If you have a predefined vocabulary with potentially multiple terms selected simultaneously - e.g. a set of non-mutually-exclusive tweet
categories that you are interested in - then you can have a binary vector in which each bit represents one of the categories.
If the categories are mutually exclusive then what could you hope to achieve by clustering? Specifically there would be no "gray area" in which some observations belong to CategorySet-A, others to CategorySet-B and others to some in-between combination. If every observation is hard-capped at one category than you have discrete points not clusters.
If instead you wish to cluster based on similar sets of words - then you might need to know the "vocabulary" up-front - which in this case means: "what are the tweet terms that I care about". In that case you can use a bag of words
model https://machinelearningmastery.com/gentle-introduction-bag-words-model/ to compare the tweets - and then cluster based on the generated vectors.
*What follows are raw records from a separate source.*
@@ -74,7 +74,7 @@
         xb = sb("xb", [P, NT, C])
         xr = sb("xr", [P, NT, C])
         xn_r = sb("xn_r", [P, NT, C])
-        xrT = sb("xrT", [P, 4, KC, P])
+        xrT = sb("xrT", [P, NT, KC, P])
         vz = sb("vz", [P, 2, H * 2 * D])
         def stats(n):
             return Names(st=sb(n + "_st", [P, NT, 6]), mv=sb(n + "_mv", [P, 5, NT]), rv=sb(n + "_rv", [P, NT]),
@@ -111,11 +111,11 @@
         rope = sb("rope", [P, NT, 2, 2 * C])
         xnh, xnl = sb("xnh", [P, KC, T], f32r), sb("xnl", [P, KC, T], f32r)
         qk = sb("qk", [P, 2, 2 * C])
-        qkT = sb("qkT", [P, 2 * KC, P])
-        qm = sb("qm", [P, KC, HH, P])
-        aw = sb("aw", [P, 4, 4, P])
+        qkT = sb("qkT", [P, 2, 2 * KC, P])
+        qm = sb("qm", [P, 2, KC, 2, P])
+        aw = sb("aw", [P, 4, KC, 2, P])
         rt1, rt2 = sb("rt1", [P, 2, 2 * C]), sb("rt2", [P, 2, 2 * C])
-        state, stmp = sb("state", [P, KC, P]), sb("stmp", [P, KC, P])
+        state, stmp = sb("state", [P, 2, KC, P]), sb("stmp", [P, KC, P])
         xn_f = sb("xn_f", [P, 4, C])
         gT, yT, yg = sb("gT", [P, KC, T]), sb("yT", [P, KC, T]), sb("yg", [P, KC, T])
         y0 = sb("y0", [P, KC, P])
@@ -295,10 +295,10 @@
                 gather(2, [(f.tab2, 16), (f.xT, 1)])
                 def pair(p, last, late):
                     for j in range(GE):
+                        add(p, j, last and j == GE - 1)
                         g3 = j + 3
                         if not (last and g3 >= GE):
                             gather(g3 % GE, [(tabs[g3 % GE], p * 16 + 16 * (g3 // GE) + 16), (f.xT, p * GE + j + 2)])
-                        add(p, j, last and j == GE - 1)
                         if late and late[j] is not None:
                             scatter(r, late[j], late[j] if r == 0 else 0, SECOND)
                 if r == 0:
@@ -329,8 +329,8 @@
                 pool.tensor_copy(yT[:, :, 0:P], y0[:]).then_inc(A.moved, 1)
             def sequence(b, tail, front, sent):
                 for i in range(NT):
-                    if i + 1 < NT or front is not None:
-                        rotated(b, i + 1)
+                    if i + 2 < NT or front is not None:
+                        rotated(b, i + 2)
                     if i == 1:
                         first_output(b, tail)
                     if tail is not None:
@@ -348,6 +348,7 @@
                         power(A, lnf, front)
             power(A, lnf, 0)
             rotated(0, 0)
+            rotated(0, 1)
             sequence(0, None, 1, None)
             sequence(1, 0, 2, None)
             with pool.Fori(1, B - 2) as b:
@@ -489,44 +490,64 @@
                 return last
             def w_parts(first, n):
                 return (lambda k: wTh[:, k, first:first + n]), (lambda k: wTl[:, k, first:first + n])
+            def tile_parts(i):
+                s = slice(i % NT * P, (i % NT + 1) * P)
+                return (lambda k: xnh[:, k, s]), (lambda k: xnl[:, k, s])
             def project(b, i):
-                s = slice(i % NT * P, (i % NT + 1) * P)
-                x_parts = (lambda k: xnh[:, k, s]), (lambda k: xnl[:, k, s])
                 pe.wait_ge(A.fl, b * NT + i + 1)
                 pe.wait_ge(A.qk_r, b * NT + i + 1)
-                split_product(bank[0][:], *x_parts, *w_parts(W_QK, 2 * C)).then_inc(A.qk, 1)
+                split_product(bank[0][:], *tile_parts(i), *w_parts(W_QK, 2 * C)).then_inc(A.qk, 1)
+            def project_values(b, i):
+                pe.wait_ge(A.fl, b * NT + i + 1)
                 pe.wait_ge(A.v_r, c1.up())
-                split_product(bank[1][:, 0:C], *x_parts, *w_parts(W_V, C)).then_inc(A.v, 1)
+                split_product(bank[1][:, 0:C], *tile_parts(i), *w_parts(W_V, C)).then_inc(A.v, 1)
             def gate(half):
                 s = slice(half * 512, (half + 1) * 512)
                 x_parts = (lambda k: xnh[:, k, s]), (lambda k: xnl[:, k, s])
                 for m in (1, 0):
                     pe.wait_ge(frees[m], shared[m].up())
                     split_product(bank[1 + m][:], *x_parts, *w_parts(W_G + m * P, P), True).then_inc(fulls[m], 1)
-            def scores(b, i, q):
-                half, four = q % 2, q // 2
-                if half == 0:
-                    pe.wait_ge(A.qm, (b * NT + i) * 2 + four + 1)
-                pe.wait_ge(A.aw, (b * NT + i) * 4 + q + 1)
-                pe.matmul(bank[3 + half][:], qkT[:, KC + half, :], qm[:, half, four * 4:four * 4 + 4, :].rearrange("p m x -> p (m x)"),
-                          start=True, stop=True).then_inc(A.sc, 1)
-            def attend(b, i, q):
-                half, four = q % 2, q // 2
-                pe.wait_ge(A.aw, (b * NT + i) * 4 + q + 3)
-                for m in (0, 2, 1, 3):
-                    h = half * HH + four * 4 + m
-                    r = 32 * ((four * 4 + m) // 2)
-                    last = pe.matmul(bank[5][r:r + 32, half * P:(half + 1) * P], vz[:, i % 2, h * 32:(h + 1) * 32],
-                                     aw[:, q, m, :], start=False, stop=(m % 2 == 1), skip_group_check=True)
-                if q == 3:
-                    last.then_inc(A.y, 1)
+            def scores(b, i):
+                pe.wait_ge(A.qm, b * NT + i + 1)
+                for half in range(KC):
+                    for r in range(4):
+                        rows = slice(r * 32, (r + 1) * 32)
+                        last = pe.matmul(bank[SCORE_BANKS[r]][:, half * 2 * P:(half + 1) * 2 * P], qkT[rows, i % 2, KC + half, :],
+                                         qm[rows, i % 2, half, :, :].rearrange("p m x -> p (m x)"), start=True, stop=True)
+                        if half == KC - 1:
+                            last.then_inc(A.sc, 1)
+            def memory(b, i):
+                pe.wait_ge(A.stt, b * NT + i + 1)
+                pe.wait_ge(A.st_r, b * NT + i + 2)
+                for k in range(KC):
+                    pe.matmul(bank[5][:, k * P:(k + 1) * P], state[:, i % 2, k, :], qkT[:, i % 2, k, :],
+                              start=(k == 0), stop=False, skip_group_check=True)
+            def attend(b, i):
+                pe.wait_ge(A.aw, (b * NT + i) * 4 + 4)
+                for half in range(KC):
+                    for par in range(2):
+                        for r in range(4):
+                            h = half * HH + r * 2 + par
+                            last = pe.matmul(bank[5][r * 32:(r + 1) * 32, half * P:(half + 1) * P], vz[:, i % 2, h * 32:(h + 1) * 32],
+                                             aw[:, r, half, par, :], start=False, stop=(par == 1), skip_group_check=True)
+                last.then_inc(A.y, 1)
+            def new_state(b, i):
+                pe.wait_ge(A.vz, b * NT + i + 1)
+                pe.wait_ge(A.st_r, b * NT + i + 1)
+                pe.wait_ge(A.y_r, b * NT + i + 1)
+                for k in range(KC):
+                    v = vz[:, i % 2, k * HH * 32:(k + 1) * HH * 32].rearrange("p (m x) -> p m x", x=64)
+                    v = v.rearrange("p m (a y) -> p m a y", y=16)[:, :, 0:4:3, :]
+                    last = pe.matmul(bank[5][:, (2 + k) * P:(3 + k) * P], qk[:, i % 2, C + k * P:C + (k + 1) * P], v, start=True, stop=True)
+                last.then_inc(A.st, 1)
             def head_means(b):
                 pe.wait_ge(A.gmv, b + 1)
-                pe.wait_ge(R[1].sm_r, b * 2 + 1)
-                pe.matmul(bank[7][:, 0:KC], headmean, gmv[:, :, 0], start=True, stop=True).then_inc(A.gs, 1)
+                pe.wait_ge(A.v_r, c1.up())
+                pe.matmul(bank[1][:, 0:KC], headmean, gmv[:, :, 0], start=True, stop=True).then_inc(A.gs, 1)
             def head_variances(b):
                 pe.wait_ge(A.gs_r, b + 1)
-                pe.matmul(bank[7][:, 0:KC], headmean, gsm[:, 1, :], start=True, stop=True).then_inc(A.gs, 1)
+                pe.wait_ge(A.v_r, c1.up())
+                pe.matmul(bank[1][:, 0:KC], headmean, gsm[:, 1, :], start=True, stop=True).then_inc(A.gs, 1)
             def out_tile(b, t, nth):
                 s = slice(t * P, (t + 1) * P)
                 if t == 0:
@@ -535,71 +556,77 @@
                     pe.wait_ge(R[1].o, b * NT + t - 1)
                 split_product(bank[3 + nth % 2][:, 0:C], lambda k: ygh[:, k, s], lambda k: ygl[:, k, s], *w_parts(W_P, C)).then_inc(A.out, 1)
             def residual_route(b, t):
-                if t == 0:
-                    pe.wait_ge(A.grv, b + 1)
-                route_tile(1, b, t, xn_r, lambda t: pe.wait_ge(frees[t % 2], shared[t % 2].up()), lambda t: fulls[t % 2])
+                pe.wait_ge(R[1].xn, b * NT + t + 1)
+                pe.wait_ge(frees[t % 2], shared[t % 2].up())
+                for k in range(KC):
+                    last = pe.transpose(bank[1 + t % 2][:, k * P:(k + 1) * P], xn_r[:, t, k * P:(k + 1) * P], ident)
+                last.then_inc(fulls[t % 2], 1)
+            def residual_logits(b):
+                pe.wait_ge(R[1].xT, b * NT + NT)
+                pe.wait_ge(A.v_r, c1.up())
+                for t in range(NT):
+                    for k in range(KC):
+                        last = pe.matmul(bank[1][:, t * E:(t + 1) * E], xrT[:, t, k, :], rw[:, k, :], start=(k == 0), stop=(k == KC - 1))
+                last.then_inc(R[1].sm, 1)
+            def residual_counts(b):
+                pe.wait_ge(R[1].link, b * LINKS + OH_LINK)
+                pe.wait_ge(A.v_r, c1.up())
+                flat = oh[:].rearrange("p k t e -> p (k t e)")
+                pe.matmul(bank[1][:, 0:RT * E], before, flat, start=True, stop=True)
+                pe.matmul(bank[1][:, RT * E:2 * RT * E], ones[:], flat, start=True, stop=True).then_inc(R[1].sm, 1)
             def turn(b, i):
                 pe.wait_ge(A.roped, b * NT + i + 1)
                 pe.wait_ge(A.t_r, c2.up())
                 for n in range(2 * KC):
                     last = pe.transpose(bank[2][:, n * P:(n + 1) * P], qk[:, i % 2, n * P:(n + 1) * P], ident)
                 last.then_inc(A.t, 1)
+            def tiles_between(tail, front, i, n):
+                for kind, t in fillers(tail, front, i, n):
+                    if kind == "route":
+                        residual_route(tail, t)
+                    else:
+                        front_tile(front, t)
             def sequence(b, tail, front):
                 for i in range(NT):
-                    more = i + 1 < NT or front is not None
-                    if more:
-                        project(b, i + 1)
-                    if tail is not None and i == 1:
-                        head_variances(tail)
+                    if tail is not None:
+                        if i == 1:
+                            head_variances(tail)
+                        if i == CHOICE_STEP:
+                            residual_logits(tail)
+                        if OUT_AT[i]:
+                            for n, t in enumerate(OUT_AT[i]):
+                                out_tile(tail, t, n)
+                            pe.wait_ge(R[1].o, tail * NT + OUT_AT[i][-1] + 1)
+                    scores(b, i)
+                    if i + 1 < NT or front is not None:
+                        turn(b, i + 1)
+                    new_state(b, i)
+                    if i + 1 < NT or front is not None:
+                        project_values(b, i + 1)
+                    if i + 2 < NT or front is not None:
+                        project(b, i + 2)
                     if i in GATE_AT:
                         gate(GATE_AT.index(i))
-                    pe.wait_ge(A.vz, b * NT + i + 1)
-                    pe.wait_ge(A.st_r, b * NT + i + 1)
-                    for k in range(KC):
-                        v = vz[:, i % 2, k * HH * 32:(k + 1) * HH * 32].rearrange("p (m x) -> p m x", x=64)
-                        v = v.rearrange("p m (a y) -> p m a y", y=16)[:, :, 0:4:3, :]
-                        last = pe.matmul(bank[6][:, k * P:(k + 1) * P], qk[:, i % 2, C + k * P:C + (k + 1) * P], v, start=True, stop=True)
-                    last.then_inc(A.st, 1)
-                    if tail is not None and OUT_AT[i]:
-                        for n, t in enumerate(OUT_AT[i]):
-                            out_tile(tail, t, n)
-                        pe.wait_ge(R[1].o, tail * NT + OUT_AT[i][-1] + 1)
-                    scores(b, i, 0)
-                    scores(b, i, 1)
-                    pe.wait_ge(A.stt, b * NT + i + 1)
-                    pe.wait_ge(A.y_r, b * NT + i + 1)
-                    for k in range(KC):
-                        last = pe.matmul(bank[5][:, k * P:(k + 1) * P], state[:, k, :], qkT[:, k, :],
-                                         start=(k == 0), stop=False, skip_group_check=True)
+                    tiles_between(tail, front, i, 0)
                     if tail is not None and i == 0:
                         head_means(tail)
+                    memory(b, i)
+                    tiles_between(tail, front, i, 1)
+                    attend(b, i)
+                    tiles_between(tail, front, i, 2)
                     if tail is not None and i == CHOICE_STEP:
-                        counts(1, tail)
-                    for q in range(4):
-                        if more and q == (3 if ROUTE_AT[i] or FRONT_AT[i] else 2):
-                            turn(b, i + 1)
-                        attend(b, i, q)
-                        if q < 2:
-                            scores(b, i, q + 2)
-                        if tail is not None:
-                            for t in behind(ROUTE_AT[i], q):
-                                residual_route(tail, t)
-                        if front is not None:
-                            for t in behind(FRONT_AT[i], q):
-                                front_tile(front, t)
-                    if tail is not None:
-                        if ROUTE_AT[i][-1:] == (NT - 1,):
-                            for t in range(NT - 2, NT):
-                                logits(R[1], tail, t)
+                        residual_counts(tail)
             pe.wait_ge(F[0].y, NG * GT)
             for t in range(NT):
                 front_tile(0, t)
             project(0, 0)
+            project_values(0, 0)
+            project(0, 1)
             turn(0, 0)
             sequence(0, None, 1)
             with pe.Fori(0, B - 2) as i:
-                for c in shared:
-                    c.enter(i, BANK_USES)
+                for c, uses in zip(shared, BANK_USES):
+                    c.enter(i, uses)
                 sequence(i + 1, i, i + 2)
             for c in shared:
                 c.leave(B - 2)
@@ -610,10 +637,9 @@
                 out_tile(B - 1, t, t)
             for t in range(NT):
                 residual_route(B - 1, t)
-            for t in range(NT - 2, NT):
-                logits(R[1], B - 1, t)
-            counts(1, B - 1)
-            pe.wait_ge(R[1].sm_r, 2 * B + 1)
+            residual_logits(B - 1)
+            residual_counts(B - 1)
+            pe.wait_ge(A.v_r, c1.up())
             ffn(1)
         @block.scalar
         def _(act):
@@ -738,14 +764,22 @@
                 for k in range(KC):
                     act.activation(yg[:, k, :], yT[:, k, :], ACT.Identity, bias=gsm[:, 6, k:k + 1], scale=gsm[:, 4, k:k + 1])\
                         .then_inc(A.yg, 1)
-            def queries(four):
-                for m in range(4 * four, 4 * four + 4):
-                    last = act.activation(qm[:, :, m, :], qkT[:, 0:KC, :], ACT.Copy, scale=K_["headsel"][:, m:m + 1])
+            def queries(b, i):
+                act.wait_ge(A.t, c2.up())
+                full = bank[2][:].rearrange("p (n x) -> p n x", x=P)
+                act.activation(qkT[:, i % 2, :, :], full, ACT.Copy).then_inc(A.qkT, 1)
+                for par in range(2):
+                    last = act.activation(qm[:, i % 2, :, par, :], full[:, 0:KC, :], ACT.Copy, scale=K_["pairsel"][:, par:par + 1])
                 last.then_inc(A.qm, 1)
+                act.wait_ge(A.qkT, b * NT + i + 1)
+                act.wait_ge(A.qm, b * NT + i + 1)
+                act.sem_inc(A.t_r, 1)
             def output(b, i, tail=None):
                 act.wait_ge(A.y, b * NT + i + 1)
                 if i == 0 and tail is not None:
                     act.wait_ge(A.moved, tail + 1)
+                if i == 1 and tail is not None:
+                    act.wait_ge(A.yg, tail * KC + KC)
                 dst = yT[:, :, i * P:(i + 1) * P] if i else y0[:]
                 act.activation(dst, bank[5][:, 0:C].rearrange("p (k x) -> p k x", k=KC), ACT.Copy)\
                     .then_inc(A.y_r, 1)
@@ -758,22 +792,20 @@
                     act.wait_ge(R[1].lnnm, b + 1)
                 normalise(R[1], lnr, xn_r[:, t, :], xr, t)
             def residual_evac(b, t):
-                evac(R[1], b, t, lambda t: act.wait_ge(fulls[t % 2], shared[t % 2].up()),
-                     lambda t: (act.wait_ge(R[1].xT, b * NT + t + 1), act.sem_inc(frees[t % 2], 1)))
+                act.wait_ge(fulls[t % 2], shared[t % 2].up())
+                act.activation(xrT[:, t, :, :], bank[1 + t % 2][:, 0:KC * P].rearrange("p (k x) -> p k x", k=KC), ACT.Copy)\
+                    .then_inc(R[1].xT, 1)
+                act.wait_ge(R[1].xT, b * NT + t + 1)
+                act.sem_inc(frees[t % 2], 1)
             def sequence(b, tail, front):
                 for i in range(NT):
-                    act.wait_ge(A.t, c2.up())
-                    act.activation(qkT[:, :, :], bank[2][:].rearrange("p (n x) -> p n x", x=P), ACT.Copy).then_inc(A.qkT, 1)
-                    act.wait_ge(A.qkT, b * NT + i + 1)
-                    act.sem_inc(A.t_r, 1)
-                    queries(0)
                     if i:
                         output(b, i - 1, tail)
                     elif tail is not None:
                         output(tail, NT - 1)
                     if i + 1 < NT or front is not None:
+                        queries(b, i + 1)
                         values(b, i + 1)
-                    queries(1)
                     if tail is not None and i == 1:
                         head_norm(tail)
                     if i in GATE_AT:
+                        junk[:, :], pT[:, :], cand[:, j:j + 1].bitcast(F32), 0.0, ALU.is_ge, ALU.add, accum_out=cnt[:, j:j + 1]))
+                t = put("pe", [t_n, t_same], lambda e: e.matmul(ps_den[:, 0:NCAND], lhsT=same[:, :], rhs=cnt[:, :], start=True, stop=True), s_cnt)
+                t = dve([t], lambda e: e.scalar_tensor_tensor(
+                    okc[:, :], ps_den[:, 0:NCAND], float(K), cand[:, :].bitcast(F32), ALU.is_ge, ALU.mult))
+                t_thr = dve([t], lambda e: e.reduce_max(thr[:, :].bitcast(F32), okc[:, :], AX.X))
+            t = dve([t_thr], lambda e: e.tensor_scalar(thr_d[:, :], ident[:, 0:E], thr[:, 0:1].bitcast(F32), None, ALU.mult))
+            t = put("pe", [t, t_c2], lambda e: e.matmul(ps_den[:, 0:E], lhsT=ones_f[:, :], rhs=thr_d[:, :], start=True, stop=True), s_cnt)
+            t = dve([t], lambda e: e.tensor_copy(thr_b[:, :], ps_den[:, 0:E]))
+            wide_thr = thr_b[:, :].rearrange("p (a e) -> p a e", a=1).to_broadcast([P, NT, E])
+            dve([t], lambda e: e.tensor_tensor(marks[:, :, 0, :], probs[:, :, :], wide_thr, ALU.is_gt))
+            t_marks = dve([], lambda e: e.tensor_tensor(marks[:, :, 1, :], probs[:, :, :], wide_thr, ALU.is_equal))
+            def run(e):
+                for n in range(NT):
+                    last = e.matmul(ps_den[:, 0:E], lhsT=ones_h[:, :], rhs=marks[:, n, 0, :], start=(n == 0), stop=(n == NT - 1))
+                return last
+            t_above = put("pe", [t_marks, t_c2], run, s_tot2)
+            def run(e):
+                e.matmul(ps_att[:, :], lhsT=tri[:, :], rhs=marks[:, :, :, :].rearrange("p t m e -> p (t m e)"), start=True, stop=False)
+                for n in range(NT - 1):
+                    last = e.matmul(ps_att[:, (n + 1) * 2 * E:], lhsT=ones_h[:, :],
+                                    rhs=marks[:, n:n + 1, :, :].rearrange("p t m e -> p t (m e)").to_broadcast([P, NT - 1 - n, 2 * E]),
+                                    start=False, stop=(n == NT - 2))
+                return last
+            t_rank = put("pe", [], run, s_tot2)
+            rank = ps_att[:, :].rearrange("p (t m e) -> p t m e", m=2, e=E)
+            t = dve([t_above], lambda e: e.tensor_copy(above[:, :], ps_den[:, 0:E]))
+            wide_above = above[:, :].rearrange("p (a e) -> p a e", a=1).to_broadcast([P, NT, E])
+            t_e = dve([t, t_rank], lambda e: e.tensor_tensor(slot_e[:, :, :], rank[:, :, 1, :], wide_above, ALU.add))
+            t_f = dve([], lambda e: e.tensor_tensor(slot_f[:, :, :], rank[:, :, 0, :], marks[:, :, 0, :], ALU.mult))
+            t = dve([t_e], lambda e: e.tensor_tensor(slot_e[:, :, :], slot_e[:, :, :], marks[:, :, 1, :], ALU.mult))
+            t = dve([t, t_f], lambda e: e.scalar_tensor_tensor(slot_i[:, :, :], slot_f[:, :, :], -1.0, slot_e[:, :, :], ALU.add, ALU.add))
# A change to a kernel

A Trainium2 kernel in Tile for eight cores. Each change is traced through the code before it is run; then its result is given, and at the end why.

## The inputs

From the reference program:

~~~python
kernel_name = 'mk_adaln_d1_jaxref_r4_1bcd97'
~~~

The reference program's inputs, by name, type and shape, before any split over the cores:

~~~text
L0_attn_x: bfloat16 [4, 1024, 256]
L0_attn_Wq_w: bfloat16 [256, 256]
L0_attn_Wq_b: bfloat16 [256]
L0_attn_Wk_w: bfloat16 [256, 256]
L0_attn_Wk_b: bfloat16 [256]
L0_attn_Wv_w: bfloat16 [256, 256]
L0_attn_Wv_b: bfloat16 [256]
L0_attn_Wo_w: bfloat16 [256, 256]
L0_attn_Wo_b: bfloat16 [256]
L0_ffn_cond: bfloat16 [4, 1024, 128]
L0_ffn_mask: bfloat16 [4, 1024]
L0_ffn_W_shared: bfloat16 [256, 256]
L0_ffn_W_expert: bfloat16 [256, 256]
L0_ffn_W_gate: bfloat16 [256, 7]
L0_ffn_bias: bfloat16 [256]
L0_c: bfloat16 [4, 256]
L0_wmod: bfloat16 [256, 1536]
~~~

Now if you are uncertain of the vocabulary apriori - which is the likely case here since you do not know what would be the content of the next tweet - then you will likely resort to re-clustering on a regular basis - as you gain new words. You can then use an updated bag of words
that includes the newly "seen" terms. Note that this incurs processing cost and latency. To avoid the cost/latency you have to decide ahead of time which terms to restrict your clustering on: which may be possible if you're interested in a targeted subject.